4
votes

When exporting to docx, pandoc sets the image label as its caption. Is there a way to set an alt-text different from the caption?

Context

We generate Markdown documents that we want to convert to PDF using Pandoc.

I installed BasicTeX and made some tests with the following markdown:

# This is the title

This is a paragraph.

![This is an image](image.jpg)

This is another paragraph.

You can download the file here.

Converting this code using Pandoc results in this PDF file.

As I'm working for an accessibility consultancy, I first checked the PDF file using PDF Accessibility Checker 2, and the results are devastating:

PAC2 results

More results

So I tried a workaround by exporting to Microsoft Docx (which is highly accessible when the correct document styles are used).

And from there I exported to PDF using AccessPDF, and here's the resulting PDF file

When checked using PAC2, this is the result:

Results

Much better, but there's a missing alternative text for an image! So it seems that the alternative text is used as caption of the figure (the same way it's done in HTML), and while in the HTML export the alt-Tag is set properly, in Docx the alternative text is left away.

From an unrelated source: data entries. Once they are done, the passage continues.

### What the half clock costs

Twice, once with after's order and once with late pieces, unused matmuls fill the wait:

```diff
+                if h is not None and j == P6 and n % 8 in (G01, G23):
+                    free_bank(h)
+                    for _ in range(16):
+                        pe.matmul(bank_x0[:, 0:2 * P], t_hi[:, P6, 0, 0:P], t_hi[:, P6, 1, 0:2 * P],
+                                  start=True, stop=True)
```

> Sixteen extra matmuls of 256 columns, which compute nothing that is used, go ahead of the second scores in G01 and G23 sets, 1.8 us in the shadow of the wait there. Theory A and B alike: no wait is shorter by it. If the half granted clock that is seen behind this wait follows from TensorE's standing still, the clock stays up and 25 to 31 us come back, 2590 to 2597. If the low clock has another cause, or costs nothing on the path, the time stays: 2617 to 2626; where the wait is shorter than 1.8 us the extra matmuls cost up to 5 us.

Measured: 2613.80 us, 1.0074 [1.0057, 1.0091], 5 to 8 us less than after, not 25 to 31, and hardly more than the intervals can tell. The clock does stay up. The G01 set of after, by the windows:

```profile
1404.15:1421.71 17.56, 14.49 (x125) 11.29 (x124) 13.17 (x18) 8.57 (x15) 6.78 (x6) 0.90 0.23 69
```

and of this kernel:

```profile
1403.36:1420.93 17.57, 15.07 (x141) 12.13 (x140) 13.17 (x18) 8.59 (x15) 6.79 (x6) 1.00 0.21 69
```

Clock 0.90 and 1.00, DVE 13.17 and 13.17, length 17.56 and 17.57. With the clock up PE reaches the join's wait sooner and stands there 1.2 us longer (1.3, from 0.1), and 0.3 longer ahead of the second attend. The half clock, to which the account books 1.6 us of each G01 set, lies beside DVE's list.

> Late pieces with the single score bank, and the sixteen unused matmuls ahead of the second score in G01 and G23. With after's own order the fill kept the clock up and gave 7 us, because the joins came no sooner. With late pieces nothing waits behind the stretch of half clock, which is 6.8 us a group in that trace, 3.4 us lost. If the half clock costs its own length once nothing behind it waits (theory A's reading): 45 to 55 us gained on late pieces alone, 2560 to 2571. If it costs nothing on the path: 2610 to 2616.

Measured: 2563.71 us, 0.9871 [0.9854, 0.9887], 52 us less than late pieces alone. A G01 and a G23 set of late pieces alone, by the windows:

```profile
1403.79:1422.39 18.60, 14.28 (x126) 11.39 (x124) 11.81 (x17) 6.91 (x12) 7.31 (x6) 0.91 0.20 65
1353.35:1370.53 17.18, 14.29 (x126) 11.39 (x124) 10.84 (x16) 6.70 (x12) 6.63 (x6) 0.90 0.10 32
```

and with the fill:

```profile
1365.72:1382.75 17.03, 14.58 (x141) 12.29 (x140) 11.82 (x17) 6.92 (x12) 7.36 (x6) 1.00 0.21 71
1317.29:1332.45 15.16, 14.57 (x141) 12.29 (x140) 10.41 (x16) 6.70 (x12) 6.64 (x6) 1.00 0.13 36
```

How can we fix this? In fact, when there's a caption, the image itself should not have the same text as alt-text again, which means: the way it's exported to HTML is not perfect. So: how much control do we have in markdown to specify specifically the caption and alt contents?

1

1 Answers

3
votes

From the pandoc readme:

An image occurring by itself in a paragraph will be rendered as a figure with a caption. (In LaTeX, a figure environment will be used; in HTML, the image will be placed in a div with class figure, together with a caption in a p with class caption.) The image’s alt text will be used as the caption.

![This is the caption](/url/of/image.png)

Update: I see you've created an issue about this. Indeed, for some reason, the docx writer currently uses the title text instead of the alt text. Not sure whether this is intended behaviour or not. Meanwhile, you can use the title text, as in:

![alt text](foo.jpg "title text")

Concerning accessibility: pandoc per default uses LaTeX (you can choose between a few engines) to generate PDFs, but indeed unfortunately LaTeX isn't known to generate very accessible PDFs. Maybe ConTeXt is better?

$ pandoc -t context -o mydoc.tex input.md
$ context mydoc.tex